§ Exercise details
Below are some records. Reproduce them exactly from their first line through the line with "stays after the", inclusive.

Stored items from a collection
+===+

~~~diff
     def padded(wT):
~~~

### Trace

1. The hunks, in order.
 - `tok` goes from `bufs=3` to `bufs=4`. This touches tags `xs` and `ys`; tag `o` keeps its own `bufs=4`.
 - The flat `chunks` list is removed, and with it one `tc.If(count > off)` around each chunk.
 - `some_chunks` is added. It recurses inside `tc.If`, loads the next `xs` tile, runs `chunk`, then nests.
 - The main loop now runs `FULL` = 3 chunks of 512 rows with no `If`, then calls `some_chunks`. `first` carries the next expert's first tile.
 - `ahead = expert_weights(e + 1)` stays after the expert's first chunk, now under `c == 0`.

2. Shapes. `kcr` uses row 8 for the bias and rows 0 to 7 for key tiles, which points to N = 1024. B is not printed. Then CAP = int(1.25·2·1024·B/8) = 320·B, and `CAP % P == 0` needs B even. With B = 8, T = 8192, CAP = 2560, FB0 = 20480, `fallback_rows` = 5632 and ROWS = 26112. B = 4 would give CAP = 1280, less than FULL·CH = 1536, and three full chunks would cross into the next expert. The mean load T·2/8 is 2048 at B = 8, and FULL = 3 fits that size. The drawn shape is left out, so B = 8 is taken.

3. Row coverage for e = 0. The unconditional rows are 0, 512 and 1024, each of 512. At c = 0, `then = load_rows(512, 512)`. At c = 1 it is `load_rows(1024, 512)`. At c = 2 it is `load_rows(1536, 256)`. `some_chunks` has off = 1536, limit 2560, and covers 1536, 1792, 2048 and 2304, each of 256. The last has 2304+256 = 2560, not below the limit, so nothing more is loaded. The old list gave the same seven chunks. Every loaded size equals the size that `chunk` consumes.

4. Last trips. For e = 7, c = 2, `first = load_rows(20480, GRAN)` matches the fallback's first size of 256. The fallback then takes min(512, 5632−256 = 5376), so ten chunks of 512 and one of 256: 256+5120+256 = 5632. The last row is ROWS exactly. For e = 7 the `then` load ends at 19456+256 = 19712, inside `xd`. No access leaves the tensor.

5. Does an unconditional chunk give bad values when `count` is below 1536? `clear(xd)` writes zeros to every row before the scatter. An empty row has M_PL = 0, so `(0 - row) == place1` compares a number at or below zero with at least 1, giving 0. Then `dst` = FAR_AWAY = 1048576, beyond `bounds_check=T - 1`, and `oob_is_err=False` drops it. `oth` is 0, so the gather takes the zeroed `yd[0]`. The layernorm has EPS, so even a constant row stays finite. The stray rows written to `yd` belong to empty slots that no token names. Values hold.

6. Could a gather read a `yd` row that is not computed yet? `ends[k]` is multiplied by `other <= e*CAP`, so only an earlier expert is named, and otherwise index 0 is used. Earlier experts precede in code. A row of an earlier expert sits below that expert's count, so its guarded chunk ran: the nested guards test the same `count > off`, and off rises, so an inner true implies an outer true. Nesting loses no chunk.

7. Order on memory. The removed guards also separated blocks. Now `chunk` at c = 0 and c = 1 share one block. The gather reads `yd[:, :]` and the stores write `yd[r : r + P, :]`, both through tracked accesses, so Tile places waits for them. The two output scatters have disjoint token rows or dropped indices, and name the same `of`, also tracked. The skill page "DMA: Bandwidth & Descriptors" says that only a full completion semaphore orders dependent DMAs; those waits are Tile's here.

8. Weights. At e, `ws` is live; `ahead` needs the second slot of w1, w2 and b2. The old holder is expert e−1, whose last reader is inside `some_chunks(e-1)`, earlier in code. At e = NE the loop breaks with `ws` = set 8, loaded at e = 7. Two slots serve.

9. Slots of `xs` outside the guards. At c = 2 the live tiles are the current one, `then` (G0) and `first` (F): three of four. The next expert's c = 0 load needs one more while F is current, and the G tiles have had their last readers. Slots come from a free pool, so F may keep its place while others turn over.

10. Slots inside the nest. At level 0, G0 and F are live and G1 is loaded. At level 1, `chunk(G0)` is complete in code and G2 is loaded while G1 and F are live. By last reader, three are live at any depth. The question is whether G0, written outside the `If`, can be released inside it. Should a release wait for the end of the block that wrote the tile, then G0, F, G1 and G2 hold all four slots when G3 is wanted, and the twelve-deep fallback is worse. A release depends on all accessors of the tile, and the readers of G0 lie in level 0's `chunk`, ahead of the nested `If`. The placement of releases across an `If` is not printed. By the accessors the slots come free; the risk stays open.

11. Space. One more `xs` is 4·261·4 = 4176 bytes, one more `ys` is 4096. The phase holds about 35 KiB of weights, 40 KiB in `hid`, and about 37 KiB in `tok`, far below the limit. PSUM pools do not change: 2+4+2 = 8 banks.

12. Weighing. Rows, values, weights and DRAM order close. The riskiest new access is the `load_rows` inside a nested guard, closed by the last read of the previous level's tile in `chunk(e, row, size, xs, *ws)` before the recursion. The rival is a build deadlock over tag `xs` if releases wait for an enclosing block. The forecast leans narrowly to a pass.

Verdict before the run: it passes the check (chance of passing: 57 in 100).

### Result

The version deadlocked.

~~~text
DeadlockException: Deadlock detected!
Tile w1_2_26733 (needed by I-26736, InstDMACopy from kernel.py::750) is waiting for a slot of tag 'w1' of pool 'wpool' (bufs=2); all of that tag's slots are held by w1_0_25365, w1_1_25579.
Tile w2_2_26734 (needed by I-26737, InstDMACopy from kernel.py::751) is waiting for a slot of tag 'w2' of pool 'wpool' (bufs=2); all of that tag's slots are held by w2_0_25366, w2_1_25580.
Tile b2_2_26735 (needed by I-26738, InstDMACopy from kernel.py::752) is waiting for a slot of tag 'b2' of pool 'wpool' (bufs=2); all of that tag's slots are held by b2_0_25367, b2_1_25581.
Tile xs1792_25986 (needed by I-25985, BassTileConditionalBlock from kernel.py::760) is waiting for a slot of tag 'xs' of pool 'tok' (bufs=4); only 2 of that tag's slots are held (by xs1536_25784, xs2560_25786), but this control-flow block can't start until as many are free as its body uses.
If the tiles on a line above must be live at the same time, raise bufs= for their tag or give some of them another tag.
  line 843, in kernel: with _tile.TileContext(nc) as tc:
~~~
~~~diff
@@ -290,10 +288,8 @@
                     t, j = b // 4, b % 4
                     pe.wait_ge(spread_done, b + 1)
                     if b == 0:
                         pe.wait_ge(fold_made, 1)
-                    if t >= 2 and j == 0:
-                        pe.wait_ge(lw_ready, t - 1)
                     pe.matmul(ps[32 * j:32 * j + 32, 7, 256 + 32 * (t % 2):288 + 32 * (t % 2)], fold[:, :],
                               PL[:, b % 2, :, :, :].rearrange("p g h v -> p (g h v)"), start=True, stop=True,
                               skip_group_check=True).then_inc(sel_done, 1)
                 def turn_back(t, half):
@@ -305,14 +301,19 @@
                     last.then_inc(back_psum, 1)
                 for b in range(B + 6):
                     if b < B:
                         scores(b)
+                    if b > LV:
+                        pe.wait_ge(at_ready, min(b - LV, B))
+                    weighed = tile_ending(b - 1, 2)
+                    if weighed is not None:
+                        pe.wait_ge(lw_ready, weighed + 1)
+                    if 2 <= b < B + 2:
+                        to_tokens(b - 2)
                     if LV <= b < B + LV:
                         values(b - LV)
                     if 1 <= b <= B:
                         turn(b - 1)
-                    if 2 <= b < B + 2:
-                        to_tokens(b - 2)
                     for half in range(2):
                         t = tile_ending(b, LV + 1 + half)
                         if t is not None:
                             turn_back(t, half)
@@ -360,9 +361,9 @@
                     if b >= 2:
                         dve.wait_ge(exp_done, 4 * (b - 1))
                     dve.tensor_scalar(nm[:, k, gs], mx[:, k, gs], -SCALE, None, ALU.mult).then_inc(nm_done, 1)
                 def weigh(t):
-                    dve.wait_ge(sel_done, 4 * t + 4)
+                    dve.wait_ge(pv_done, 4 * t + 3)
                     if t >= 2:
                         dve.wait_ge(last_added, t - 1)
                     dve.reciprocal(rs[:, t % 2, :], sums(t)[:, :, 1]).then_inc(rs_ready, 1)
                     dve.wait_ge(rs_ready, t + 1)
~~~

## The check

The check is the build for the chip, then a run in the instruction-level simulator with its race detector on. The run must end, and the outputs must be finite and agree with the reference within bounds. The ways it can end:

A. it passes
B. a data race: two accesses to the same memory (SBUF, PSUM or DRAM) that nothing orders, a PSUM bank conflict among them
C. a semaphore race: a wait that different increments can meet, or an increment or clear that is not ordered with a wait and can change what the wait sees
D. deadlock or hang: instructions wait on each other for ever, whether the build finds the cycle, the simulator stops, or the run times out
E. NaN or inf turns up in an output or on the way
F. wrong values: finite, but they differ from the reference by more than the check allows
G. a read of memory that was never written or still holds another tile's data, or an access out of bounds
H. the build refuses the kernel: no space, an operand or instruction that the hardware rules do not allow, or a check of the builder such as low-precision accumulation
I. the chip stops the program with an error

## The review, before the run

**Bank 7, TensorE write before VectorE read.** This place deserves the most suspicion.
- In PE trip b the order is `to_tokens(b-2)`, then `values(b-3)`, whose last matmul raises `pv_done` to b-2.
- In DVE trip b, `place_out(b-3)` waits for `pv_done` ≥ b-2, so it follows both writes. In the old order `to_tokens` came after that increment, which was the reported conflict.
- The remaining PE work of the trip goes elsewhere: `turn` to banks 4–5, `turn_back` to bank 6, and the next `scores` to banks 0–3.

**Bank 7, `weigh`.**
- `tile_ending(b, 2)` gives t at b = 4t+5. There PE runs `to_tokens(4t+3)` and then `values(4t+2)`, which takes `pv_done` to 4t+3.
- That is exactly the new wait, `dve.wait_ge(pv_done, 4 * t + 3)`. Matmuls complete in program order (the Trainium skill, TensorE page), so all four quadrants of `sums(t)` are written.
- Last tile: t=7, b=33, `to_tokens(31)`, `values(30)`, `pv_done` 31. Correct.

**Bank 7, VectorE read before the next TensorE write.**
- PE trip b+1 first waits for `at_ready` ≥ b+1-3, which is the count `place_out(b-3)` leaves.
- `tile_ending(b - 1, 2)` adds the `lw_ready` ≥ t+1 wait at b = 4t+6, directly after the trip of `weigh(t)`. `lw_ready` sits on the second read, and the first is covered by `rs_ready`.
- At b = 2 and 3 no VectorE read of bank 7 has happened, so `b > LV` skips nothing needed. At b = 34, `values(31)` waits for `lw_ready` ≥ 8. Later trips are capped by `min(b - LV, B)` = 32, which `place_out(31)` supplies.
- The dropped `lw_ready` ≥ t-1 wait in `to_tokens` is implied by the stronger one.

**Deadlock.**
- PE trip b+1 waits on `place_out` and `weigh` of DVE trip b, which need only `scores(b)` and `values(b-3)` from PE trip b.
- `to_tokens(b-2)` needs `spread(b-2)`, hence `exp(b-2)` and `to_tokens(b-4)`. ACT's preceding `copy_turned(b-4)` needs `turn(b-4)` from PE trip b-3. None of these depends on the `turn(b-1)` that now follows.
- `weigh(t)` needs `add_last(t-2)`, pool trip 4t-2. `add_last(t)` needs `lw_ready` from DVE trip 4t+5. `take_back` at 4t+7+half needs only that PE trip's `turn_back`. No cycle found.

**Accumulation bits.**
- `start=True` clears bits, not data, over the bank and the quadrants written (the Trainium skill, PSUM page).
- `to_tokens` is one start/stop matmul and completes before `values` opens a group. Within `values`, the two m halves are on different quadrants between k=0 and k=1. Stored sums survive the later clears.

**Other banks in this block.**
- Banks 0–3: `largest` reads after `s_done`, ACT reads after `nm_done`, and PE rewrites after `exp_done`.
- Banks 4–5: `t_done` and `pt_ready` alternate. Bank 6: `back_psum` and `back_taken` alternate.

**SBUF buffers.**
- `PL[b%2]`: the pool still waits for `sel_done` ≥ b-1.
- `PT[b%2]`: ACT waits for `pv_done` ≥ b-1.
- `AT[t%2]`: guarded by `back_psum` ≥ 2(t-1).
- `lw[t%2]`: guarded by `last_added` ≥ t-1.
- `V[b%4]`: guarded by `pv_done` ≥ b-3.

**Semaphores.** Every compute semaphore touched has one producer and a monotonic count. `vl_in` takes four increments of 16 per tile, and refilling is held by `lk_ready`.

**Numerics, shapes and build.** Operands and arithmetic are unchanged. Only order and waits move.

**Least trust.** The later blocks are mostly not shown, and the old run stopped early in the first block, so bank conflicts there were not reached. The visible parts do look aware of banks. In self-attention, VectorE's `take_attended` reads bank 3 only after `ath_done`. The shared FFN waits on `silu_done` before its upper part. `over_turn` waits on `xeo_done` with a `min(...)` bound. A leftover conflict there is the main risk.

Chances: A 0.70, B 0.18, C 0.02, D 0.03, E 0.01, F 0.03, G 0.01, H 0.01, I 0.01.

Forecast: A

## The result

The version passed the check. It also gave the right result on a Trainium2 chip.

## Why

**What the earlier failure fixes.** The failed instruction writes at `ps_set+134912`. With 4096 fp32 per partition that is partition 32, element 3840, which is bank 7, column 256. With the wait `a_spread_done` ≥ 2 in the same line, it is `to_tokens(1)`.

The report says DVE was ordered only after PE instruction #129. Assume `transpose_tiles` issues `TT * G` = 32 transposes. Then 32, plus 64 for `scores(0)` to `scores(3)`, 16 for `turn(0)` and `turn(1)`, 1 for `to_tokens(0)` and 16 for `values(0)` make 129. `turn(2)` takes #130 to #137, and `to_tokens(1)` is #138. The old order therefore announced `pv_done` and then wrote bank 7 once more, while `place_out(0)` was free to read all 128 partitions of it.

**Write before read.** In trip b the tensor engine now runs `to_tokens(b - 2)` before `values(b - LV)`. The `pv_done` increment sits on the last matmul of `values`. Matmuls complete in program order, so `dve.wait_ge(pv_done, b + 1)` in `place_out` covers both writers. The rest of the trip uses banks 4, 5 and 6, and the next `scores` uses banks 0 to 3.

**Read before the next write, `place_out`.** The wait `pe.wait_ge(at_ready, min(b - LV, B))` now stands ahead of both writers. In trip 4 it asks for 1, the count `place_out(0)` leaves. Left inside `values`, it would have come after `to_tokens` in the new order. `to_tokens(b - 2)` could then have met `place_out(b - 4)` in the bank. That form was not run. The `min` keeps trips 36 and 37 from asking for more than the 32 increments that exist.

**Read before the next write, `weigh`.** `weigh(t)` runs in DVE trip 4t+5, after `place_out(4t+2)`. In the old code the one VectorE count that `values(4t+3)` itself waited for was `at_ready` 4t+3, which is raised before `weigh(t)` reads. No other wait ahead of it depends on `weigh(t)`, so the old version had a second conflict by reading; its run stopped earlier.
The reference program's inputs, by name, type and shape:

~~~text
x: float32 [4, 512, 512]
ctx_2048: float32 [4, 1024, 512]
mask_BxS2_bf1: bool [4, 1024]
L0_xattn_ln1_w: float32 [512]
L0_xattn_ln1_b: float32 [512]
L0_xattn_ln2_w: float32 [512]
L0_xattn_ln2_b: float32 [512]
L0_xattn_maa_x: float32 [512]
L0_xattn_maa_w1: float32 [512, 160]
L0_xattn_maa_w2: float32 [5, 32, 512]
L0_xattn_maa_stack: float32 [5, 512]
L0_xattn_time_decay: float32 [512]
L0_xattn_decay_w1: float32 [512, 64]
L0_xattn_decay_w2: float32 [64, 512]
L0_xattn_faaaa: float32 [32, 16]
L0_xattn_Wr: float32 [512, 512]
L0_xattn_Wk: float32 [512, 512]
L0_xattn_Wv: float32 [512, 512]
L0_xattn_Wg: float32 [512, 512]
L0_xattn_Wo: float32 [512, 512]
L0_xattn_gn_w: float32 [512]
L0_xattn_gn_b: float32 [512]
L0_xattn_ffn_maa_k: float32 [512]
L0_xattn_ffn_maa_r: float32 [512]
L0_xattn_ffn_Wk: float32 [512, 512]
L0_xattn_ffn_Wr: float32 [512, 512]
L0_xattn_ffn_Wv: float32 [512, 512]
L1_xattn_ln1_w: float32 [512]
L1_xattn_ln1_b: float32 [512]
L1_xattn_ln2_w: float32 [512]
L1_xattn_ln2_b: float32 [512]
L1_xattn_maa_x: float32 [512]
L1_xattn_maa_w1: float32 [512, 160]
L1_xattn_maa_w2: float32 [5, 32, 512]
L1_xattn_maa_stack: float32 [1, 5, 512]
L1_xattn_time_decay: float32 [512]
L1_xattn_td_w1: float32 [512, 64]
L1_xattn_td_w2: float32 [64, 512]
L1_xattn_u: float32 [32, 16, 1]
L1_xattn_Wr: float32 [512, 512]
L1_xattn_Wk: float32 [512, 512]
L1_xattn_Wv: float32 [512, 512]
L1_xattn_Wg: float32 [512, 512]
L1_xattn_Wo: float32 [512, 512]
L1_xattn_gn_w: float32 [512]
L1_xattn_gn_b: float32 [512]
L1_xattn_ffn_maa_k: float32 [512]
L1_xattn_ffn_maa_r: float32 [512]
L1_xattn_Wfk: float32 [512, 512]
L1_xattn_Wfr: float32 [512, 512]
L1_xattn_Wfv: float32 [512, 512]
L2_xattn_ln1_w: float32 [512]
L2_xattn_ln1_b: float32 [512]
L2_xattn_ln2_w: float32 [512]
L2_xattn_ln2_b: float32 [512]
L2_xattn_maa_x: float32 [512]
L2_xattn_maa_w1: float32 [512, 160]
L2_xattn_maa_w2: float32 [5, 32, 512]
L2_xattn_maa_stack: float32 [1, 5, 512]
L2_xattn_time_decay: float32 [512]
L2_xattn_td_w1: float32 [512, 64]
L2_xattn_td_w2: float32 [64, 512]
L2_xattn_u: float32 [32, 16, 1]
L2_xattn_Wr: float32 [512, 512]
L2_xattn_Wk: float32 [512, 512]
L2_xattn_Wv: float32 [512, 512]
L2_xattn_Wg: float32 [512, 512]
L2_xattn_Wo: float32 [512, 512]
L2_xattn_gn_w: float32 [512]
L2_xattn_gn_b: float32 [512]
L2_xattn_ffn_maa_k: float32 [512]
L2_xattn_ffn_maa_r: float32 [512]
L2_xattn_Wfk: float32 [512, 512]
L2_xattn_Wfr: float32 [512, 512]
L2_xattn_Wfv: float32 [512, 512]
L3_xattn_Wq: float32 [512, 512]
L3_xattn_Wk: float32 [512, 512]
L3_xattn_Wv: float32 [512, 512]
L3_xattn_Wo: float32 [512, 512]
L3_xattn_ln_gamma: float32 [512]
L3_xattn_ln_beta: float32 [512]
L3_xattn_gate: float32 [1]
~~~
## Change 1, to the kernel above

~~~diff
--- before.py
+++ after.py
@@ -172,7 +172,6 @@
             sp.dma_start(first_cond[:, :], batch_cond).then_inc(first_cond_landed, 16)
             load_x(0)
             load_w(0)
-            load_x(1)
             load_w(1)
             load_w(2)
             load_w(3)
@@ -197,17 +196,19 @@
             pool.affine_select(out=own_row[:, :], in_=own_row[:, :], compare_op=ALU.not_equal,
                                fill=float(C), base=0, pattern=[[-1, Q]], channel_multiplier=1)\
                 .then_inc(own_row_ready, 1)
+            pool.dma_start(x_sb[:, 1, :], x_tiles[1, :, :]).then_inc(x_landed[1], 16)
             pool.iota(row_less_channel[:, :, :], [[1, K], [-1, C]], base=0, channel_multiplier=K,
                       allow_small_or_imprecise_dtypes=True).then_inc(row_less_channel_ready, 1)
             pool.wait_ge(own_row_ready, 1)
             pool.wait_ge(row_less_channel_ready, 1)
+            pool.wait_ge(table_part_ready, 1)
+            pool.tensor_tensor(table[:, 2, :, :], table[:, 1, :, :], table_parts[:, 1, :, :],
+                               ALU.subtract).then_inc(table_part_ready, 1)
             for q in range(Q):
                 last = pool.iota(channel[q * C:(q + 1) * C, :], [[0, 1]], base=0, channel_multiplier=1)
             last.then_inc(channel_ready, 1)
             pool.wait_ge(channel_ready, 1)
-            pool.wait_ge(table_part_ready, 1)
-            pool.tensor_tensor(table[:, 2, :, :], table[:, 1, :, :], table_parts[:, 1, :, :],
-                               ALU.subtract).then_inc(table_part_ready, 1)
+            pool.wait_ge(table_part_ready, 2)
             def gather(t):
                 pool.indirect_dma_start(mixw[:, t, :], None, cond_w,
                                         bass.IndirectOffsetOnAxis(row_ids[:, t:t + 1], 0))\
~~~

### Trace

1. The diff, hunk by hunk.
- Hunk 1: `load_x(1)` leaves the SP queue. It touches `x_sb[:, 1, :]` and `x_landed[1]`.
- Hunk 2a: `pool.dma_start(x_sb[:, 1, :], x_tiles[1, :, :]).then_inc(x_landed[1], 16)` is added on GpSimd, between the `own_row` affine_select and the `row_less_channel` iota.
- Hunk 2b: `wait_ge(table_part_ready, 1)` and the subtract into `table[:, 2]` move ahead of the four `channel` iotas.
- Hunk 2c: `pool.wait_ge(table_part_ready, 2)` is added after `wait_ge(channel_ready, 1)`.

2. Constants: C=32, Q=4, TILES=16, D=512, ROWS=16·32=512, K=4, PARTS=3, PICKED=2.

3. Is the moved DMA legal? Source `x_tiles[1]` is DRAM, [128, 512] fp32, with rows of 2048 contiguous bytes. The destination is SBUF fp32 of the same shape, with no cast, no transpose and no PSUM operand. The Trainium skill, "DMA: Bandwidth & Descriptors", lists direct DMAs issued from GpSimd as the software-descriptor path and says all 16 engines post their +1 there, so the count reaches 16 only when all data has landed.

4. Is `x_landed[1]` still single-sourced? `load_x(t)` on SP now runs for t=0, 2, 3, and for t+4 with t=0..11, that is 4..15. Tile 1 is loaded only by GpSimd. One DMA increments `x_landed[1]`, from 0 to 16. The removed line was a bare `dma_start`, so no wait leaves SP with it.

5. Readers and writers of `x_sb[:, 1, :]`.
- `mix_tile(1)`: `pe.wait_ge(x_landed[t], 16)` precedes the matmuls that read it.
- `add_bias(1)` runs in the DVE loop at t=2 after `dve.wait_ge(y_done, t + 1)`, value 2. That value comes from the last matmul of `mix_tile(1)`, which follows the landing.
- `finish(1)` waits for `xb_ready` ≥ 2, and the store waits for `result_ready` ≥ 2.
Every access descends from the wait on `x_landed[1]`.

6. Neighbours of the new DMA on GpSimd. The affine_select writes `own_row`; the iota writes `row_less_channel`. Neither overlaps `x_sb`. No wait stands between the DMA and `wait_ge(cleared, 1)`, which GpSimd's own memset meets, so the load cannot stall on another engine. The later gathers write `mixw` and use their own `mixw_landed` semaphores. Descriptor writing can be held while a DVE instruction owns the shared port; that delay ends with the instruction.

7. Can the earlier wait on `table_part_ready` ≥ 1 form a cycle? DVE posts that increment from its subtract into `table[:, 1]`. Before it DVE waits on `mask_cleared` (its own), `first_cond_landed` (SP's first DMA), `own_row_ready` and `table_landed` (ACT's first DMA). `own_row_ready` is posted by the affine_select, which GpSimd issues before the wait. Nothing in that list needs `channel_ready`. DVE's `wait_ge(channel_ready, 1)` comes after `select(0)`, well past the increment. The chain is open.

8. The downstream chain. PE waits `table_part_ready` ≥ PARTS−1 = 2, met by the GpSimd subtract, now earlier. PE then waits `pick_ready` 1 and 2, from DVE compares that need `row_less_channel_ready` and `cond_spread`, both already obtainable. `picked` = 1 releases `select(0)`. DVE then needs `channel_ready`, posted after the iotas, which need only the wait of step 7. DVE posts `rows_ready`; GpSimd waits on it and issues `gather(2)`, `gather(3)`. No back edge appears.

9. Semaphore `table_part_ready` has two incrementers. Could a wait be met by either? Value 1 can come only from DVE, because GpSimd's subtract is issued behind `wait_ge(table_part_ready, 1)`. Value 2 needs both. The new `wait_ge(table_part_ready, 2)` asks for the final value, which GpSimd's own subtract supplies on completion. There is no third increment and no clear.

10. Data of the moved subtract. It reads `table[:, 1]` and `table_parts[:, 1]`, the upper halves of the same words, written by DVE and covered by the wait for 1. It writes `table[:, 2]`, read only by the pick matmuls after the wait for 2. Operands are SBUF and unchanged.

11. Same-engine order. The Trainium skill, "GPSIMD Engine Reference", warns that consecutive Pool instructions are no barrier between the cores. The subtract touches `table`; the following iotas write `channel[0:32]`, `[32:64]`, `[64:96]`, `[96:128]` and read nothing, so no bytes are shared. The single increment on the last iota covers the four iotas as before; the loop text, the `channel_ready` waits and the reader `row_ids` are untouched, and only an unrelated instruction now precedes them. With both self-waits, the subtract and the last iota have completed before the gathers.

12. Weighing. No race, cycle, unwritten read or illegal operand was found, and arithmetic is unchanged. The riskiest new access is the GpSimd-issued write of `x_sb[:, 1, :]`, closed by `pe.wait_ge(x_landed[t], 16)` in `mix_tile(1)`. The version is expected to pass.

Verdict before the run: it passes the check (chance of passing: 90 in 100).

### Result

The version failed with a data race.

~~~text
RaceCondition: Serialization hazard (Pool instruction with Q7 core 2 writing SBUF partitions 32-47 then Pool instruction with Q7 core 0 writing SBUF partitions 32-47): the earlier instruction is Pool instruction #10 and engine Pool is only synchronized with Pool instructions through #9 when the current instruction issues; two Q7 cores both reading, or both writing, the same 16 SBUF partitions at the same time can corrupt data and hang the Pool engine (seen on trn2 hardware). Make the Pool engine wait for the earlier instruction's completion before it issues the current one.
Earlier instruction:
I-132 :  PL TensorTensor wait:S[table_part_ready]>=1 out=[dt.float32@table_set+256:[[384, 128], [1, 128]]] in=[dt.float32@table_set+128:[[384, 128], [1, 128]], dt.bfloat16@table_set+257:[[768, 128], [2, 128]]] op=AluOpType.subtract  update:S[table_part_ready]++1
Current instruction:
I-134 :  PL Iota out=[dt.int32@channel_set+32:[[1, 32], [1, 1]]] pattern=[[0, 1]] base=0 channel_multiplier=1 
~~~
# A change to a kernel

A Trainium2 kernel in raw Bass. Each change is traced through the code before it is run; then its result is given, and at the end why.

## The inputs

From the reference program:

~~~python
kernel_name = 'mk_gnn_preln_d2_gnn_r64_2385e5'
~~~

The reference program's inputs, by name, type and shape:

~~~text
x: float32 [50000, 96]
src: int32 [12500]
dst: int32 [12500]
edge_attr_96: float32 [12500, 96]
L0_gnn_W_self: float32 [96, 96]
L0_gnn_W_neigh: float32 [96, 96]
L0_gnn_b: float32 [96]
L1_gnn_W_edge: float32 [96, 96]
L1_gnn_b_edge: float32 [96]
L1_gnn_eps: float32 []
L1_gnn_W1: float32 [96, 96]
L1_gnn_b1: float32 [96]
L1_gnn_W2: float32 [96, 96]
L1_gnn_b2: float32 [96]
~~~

+===+

§ Result for this exercise
~~~diff
     def padded(wT):
~~~

### Trace

1. The hunks, in order.
 - `tok` goes from `bufs=3` to `bufs=4`. This touches tags `xs` and `ys`; tag `o` keeps its own `bufs=4`.
 - The flat `chunks` list is removed, and with it one `tc.If(count > off)` around each chunk.
 - `some_chunks` is added. It recurses inside `tc.If`, loads the next `xs` tile, runs `chunk`, then nests.
 - The main loop now runs `FULL` = 3 chunks of 512 rows with no `If`, then calls `some_chunks`. `first` carries the next expert's first tile.
 - `ahead = expert_weights(e + 1)` stays after the expert's first chunk, now under `c == 0`.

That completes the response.